3) Gustavo Noriega realiza la identificación anticiencia-progresismos. Hay un doble movimiento curioso al respecto. Por un lado, pone a ese discurso acerca de la objetividad del lado de la derecha neoliberal, aún sin explicitarlo. Es curioso verdaderamente. Sólo dos ejemplos, uno global y otro local. La teoría del diseño inteligente en Estados Unidos es levantada por la derecha más recalcitrante. Y en el plano local, las evidencias que, por ejemplo, se señalaron respecto al daño del glifosato sobre la salud y el ambiente (del que posiblemente Noriega esté al tanto) son negadas por diferentes motivos desde aquellos que toman decisiones. No, la derecha parece ser científica cuando quiere. Cuando no quiere, no lo es.

Pero además identifica a los gobiernos progresistas de la región con una anticiencia. Y ahí nuevamente se reconoce su sesgo: los gobiernos progresistas no modificaron esa relación con la ciencia. Y muchos fuimos críticos justamente de eso. El caso más claro quizás sea el argentino, en donde el Ministerio de Ciencia y Tecnología continuó no sólo con las mismas políticas sino incluso con los mismos nombres. Incluso, esta idea de los bandos opuestos que describe Noriega se cae por una diferencia más, y es que la cantidad de dinero que se invierte en la ciencia ha disminuido con el gobierno de Macri, afectando puestos de trabajo y líneas de investigación varias. ¿Eso lo sabe Noriega?

4) Noriega opina que cuando las ciencias naturales hablan, los demás campos del saber deben callar.
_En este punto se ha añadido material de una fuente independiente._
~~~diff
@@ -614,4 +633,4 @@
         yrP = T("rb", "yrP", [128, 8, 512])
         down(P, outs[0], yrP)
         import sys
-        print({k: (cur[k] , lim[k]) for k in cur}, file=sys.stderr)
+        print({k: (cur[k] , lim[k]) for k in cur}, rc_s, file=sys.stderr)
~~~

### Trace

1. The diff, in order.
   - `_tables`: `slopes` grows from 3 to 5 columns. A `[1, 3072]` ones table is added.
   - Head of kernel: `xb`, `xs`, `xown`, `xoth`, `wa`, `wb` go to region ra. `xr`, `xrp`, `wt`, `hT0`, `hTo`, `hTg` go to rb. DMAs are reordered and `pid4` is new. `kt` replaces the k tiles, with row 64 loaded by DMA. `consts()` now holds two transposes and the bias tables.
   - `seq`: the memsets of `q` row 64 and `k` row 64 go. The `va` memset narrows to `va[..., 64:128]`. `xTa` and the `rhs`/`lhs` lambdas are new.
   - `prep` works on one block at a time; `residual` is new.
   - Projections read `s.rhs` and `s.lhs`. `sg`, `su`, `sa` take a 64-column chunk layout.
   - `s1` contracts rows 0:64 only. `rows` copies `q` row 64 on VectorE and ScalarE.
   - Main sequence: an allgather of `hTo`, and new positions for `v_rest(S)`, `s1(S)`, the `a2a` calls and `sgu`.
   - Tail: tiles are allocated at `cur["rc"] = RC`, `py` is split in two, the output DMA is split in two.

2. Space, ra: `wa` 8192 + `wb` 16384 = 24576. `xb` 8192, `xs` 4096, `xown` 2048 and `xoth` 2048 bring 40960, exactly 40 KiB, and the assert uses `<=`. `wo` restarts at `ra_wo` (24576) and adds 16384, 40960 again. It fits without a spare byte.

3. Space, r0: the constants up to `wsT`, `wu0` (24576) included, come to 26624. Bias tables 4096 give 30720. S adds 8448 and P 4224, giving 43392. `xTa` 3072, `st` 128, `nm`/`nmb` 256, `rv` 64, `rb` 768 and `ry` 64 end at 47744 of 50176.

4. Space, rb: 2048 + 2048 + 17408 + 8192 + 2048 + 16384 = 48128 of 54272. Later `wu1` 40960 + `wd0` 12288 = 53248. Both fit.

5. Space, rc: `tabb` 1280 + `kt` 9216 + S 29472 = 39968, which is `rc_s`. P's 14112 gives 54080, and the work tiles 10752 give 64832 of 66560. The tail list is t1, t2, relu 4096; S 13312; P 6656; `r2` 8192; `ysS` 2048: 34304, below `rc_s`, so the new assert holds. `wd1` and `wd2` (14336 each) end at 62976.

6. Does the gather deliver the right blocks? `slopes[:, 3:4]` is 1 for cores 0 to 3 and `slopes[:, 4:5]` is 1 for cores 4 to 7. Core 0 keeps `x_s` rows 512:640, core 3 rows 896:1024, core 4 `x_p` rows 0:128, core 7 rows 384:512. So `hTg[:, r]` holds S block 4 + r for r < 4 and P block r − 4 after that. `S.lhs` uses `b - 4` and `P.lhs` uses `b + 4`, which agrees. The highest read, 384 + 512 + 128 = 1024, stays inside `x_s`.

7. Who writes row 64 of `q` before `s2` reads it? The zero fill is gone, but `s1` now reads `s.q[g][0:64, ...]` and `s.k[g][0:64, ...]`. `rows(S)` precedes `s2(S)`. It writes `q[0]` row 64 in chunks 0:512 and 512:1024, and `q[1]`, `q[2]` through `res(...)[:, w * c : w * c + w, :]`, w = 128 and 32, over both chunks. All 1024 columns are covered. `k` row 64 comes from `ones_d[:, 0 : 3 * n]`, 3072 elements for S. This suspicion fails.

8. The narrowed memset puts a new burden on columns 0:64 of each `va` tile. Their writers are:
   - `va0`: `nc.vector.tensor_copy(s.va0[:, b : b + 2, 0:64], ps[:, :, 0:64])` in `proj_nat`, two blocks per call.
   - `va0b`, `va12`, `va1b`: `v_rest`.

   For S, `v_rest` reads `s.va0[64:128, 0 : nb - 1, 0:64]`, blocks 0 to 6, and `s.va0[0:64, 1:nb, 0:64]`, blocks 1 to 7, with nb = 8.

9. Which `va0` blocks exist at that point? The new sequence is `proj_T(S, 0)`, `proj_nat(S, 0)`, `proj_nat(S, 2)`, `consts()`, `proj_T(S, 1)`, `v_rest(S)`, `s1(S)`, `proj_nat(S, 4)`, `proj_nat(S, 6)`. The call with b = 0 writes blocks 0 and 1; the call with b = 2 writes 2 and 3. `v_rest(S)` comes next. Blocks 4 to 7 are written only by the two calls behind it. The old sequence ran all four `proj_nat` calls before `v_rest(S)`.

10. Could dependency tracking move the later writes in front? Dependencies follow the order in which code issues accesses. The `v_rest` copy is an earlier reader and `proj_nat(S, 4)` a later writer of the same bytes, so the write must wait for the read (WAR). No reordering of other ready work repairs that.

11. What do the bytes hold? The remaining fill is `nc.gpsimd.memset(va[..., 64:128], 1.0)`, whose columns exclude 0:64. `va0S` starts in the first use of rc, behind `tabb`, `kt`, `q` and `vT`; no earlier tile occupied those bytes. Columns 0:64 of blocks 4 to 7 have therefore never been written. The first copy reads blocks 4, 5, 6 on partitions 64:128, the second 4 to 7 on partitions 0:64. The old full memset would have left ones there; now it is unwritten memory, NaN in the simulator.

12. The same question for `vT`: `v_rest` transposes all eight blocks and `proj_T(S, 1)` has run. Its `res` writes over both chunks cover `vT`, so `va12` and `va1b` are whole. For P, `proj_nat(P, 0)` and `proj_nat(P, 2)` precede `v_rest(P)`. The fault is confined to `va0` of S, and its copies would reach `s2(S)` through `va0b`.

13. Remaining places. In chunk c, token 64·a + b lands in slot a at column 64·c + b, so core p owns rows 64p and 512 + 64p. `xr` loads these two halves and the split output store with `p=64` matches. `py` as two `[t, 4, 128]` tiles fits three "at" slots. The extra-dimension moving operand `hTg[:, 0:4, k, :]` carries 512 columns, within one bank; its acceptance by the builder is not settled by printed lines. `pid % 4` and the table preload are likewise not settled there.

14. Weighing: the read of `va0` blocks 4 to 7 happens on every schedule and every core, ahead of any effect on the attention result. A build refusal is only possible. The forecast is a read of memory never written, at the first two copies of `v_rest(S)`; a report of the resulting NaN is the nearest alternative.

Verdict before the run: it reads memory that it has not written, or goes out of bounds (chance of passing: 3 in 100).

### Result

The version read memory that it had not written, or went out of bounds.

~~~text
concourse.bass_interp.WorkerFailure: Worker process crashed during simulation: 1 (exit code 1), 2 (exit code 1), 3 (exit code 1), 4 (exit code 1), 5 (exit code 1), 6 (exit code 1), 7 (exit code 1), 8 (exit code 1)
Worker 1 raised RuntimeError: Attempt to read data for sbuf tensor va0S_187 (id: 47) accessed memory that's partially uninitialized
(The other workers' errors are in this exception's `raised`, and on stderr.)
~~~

Así es la cosa. Niega cualquier saber que no sea técnico-experto proveniente de esas áreas. Nuevamente, reproduce tradiciones muy particulares, desconociendo mucho. Un ejemplo actual. ¿Por qué mueren las abejas? Noriega diría que sólo los toxicólogos pueden hablar. Es un debate actual y resulta que, cuando uno lo analiza, los toxicólogos no estudian mayormente las interacciones entre pesticidas. ¿Y entonces qué hacemos ahí? ¿En serio no hay otros saberes? ¿No importa lo que digan los apicultores? Es sólo un ejemplo.

5) El último punto, entre tantos posibles, remite al tipo de vínculo entre ciencia y poder que Noriega no establece. ¿Estas ciencias (así, en plural) a quiénes sirven? En el caso Maldonado, el modo en que se describió todo pareció favorecer a Gendarmería y al Gobierno Nacional: dieron las portadas que estaban buscando en los periódicos del día siguiente. En el caso de los toxicólogos que mencioné en 4) parece que favorecieron a Bayer. El ejemplo del 3) pareciera que a Monsanto-Bayer, entre otros. El listado sigue pero mejor frenar.

¿Mejor frenar?

Estas ciencias son funcionales a los poderes de turno. No necesitamos decir que mienten para problematizarlas. Sólo nos basta decir que tienen supuestos y sesgos como todo discurso asociado al saber y al poder. Si asumimos eso, no podemos menos que discutirlos en un caso como el de Santiago Maldonado. También entenderlos en el contexto social, económico y político, si queremos introducir las políticas científicas y tecnológicas de los países de nuestra región, en el marco de gobiernos denominados progresistas o de una derecha clásicamente neoliberal como la que gobierna Argentina. Por lo pronto, abramos las ventanas y discutamos por fin estos asuntos. Si no lo hacemos, nos gana el silencio.

*El autor agradece a Carolina Vespasiano por sus correcciones.